Some members are afraid to voice their opinions, and many have left or stopped attending meetings or joining campaigns. Like most members, I joined Labour to try to make the world a better place. No-one joins to be abused for what they say, nor to be belittled or made to feel they don’t belong. But that has been some members’ experience over the last few years.
The Forde Report describes all this in no uncertain terms, agreeing with the earlier Kerslake Review into Labour’s organisational structure, which stated: “It is in the nature of a broad political party to have competing views and perspectives and this has always been the case for the party. What is different here is the way in which factionalism has become embedded in the way the party itself operates, creating distrust and division.”
Damningly, Forde goes on to say: “We found little evidence of mutual respect and a great deal of evidence of factionalism, so deep rooted that the party has found itself dysfunctional. It has been spending more time occupied by factional differences, than working collaboratively to demonstrate that the party is an effective opposition…
“Whilst we recognise and applaud many aspects of the party’s recent reforms of disciplinary procedures, we do have concerns that there appear to be no published procedures governing the use of administrative suspensions and that these appear to be operating without clear criteria for their use being widely available. We are also concerned that the provisions which allow for individuals to have membership removed or denied on the grounds they have committed prohibited acts could be exploited for factional purposes.”

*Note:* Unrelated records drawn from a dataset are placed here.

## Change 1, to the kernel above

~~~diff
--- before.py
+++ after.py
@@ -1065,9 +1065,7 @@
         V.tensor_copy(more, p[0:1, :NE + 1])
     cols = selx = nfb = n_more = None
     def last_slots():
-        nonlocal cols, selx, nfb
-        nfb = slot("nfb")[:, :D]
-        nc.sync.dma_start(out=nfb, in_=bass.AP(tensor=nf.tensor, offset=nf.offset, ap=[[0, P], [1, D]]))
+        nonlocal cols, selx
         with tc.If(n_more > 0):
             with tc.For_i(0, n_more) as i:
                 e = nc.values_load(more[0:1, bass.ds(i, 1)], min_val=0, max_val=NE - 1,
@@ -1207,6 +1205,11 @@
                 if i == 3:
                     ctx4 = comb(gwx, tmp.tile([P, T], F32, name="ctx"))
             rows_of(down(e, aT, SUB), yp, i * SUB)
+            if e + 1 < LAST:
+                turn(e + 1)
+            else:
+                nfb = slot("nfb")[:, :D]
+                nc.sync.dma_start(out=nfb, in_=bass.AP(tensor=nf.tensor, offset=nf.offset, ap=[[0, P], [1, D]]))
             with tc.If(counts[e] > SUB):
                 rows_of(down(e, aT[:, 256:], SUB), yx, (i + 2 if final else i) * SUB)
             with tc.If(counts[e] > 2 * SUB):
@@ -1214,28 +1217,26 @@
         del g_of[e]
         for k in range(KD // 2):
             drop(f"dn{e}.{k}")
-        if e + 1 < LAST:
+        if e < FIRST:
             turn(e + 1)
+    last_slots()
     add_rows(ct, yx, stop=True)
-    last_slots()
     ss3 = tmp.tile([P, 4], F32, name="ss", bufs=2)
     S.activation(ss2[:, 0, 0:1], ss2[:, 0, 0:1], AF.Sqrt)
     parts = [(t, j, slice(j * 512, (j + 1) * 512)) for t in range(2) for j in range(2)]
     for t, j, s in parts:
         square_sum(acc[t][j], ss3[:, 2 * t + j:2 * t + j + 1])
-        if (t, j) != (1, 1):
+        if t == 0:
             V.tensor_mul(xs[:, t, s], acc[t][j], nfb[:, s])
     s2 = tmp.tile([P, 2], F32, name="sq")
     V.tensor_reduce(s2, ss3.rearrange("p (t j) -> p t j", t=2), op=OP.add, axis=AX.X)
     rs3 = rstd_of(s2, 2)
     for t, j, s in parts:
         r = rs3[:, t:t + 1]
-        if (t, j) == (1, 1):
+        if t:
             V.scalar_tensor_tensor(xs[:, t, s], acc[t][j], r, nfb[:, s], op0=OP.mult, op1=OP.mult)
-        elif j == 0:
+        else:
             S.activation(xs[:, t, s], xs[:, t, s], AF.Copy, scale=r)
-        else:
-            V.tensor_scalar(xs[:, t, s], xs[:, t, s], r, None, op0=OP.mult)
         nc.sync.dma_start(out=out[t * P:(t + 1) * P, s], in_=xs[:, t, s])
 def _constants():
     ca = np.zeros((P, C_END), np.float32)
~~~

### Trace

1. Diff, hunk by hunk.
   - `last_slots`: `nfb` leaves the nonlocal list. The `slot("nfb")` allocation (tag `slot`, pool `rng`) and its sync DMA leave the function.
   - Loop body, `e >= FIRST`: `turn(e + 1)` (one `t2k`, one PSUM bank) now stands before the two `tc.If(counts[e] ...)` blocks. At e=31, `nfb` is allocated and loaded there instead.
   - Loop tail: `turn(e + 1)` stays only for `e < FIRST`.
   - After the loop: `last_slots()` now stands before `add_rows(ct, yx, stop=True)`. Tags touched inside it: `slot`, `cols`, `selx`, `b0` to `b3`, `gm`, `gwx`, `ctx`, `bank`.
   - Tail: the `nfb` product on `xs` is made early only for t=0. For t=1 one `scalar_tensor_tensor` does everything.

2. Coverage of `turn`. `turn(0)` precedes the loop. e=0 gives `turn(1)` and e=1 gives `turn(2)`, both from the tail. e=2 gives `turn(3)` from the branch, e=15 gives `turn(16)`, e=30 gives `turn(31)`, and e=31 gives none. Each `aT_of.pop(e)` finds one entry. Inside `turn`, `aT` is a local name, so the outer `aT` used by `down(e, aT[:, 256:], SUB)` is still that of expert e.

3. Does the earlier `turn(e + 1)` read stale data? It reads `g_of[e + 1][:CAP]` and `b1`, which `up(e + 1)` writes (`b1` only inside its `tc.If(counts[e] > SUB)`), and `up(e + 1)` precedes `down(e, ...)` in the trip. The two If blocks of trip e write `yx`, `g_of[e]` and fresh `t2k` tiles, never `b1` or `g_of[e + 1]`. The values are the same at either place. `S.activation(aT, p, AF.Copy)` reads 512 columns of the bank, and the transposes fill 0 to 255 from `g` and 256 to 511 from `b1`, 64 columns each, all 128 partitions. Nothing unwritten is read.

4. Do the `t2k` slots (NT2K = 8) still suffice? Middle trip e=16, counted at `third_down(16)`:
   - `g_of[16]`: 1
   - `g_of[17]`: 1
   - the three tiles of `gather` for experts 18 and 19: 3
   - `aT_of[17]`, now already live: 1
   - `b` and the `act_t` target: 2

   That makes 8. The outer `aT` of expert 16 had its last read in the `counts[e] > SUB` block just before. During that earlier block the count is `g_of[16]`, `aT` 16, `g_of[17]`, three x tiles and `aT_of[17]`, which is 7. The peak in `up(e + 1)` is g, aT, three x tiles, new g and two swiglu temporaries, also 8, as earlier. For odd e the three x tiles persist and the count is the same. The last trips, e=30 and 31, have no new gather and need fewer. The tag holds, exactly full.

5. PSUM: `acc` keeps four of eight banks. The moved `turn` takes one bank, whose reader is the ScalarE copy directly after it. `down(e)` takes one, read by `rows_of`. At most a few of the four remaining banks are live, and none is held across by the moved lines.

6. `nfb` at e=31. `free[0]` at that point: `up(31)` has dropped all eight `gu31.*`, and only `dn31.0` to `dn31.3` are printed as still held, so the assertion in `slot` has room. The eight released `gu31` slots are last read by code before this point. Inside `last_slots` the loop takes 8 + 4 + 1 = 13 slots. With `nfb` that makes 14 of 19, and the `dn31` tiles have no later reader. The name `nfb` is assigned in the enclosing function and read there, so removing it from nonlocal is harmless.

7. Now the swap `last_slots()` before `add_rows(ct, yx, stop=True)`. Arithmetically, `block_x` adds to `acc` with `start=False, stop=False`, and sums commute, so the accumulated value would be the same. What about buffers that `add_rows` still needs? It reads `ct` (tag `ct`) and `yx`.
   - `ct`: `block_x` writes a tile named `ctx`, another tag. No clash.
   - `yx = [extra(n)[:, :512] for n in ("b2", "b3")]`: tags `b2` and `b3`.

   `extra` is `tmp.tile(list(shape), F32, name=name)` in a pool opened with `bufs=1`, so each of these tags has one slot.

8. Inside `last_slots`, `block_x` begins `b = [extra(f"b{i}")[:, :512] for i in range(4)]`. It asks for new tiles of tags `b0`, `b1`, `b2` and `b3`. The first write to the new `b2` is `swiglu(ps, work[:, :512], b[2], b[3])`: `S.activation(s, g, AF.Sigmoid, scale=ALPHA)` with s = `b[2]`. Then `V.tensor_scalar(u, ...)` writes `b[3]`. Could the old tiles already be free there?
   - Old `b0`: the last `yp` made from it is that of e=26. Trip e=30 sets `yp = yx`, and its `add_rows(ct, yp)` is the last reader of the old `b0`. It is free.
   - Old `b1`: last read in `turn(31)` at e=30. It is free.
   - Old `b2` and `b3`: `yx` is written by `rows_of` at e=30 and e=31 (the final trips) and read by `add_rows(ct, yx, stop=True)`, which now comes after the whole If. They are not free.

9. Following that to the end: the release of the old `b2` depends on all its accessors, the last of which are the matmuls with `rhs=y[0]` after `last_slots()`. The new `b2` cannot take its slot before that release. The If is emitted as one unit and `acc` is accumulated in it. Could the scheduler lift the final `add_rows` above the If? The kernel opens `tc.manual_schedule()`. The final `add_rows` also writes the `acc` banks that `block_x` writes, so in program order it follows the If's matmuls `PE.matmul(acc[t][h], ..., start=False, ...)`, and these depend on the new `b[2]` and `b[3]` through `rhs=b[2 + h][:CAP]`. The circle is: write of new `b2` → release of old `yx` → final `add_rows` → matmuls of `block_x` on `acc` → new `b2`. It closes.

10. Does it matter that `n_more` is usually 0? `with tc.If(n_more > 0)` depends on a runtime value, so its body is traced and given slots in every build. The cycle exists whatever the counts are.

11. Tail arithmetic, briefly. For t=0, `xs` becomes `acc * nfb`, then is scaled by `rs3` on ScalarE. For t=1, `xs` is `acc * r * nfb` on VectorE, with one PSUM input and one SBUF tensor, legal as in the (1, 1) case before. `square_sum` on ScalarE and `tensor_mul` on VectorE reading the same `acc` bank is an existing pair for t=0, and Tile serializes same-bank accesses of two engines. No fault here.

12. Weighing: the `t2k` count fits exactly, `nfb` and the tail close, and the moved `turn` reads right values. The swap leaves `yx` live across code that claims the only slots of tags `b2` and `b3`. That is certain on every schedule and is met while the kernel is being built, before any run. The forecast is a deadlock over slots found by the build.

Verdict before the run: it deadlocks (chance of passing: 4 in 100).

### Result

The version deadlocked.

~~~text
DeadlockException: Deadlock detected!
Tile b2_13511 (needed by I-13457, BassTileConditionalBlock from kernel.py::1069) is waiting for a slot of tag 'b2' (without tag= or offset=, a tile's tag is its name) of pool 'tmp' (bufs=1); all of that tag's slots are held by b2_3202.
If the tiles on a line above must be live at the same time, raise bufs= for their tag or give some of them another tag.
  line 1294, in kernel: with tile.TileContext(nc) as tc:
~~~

One of the report’s recommendations is that the party should provide training for members to develop deep listening and reflection skills so they can engage fully with those who have different views. Many of the recommendations have been accepted by the party leadership and some should have been put into action, according to Labour’s website, including the work on listening and training in CLPs.
Perhaps these recommendations could give us a lever to fight back against the party’s undemocratic culture. Is your constituency party implementing the recommendations? Does it know about them? Why don’t we find out?

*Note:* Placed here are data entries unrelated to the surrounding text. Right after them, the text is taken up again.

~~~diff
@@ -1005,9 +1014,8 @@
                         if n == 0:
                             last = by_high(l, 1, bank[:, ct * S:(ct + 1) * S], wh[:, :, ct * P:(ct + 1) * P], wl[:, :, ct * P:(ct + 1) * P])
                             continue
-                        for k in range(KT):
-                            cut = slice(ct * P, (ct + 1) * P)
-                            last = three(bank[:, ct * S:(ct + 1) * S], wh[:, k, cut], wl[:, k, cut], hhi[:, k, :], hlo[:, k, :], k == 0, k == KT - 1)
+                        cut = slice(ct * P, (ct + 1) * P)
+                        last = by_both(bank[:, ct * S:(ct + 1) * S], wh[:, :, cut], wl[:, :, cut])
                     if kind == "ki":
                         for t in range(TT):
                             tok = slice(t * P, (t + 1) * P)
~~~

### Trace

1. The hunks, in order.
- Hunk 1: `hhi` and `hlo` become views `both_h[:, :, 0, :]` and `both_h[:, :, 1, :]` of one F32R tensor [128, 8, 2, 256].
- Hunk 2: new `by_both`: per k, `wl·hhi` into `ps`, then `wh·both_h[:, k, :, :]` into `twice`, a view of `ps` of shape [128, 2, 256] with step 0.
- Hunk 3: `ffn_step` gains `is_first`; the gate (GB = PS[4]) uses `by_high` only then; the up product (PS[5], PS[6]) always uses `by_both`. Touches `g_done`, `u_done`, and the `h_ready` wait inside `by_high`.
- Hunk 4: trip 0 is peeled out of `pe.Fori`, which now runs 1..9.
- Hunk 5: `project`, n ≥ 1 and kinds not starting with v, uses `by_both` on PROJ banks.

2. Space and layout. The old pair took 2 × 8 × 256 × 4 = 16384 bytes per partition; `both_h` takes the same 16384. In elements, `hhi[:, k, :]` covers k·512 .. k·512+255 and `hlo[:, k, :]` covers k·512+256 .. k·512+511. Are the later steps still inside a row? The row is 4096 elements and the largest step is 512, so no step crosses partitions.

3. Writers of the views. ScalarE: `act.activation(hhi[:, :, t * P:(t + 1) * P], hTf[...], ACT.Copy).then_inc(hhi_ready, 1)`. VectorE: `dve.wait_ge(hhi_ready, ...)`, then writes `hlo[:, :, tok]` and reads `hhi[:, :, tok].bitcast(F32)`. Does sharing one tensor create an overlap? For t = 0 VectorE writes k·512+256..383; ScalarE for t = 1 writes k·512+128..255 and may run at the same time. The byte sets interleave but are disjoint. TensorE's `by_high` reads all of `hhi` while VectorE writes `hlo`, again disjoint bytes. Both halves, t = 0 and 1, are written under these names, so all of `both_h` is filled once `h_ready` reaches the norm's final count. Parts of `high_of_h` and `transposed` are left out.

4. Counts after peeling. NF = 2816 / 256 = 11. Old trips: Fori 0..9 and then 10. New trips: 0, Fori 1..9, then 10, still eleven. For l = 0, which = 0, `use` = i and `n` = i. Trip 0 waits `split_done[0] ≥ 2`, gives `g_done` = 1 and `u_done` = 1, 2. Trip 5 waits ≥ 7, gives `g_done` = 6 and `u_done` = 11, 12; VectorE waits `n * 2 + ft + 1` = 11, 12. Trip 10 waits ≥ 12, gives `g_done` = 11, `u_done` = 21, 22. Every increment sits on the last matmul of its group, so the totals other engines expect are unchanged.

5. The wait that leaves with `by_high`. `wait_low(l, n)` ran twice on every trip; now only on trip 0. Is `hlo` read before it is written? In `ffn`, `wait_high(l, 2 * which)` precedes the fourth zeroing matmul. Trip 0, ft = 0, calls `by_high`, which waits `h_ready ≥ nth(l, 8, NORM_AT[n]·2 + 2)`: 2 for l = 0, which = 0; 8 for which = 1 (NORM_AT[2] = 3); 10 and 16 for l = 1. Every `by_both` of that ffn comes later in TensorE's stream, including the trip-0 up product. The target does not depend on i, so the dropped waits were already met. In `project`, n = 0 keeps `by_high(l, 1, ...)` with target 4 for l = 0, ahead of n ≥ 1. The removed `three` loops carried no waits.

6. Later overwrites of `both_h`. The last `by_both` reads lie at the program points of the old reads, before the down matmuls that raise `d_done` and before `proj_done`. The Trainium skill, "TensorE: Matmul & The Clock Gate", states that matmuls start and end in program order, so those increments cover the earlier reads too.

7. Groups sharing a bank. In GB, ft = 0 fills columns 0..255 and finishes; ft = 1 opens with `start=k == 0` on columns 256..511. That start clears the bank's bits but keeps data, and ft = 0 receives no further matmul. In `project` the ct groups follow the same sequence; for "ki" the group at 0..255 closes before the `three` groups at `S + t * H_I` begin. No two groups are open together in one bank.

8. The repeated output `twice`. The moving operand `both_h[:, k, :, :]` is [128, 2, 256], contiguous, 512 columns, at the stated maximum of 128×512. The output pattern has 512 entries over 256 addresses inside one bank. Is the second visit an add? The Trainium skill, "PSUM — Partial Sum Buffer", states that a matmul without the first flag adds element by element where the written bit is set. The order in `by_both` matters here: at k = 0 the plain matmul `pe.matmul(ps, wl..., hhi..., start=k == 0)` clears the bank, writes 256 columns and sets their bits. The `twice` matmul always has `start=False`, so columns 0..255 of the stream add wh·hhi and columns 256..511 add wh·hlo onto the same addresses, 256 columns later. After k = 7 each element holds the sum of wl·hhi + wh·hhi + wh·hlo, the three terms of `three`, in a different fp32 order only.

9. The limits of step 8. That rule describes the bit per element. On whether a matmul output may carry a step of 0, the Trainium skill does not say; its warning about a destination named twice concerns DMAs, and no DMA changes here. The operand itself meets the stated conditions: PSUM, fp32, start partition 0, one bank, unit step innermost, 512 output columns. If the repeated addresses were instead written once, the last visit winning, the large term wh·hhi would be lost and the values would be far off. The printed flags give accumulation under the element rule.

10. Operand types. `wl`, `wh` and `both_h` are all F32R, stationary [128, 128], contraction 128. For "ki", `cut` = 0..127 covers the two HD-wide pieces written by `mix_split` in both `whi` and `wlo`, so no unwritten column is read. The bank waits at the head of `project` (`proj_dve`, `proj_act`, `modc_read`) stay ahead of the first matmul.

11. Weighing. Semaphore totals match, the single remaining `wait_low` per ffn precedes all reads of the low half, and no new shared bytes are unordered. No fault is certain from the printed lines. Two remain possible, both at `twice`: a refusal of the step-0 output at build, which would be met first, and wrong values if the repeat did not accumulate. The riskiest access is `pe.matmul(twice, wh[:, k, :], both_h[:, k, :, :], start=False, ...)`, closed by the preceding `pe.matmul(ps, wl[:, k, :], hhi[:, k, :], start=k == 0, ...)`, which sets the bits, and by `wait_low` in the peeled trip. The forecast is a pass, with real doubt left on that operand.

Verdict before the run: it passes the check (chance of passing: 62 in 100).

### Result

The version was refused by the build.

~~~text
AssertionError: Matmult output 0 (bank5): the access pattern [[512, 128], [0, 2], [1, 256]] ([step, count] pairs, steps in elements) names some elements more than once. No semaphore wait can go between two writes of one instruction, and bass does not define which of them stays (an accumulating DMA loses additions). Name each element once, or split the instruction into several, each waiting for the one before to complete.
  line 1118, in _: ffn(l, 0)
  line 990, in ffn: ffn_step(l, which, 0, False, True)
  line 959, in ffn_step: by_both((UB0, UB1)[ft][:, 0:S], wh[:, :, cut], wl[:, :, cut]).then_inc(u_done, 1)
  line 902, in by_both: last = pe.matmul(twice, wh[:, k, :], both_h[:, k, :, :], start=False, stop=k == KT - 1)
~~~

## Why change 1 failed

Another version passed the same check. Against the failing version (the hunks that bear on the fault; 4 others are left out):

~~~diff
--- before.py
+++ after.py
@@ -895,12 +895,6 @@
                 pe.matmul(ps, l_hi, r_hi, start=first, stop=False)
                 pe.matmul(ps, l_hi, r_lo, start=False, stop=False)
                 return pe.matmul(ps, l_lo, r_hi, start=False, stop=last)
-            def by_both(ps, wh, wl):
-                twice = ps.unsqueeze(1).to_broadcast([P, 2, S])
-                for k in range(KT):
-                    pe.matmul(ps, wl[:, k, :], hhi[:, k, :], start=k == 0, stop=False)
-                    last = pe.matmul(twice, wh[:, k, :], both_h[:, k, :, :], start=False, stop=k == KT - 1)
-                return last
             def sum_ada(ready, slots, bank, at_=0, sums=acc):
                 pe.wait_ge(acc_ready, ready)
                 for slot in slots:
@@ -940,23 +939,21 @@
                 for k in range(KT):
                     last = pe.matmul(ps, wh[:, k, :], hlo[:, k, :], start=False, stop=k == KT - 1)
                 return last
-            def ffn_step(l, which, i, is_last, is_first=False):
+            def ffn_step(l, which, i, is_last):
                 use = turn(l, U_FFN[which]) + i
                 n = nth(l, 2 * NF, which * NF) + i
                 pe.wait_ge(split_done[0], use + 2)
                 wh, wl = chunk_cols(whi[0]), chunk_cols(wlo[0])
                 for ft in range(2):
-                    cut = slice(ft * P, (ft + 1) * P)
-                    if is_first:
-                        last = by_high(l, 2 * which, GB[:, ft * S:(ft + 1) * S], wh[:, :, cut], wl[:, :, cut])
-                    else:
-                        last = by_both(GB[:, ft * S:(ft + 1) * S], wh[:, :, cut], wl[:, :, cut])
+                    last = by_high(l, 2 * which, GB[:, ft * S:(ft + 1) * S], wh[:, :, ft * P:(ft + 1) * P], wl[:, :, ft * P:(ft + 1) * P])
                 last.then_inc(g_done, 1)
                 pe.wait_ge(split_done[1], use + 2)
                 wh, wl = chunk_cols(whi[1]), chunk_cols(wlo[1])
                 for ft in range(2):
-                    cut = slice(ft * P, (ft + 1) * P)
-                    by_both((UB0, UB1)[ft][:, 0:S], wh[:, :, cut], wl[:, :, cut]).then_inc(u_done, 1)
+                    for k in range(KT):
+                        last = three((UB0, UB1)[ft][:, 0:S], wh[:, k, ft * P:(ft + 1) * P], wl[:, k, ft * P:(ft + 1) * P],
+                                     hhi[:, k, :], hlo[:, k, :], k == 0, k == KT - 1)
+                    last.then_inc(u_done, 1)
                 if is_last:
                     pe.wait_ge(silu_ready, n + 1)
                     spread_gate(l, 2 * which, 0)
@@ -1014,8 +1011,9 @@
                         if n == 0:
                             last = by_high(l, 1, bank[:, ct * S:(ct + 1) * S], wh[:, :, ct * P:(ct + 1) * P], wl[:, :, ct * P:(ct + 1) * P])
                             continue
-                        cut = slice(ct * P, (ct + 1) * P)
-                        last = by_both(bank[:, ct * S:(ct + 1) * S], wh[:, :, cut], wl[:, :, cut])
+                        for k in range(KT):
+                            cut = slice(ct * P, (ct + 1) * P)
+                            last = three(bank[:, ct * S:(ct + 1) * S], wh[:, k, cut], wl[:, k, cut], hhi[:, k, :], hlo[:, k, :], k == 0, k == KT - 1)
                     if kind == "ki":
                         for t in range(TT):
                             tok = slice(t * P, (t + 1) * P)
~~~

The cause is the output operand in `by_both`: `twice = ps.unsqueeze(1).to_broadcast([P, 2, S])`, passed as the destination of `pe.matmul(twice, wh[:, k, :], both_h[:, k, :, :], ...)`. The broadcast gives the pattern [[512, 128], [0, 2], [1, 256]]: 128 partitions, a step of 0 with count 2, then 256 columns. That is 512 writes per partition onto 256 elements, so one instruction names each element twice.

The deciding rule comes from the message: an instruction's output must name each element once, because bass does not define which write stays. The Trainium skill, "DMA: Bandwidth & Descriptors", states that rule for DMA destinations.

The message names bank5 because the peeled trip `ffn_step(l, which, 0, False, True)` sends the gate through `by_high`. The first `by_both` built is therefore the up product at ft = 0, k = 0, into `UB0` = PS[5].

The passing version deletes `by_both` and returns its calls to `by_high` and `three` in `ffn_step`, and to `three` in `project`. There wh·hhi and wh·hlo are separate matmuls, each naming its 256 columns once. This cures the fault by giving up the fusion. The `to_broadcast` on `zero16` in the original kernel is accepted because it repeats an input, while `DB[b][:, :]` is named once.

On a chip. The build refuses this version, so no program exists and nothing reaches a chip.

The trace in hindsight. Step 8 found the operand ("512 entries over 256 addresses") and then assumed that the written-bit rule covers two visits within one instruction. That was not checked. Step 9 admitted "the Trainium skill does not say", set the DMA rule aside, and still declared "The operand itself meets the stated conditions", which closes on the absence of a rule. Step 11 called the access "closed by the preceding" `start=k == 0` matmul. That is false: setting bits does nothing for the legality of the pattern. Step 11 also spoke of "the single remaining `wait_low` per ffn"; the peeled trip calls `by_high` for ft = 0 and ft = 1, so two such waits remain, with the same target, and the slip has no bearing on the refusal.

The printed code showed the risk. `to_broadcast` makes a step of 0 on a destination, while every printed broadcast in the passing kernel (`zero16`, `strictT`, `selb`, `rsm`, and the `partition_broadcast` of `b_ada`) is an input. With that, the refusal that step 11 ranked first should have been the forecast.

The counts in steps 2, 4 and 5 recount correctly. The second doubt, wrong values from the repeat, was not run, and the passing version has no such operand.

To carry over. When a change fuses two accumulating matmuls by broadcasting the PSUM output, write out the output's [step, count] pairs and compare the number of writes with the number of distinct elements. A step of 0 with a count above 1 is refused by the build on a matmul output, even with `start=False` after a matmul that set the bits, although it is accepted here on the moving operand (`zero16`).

If Labour’s broad church is to have a future, members will have to listen to each other and allow for differences. And the party will have to give them space to discuss ideas in a tolerant atmosphere.
No-one has all the answers about how to change our society for the better, but if we work in co-operative ways and listen, value and respect each other we will at least have a chance. There will be disagreements, of course, but all of us in the Labour Party need to respect each others’ right to be part of the process.
Neil Rhodes is a former general secretary of the ILP, a Labour Party organiser and more recently a steward and convenor in UNISON.
This is a revised an edited version of Neil’s speech at the ILP’s Labour conference fringe meeting on 10 October entitled ‘Does Labour’s broad church have a future?’.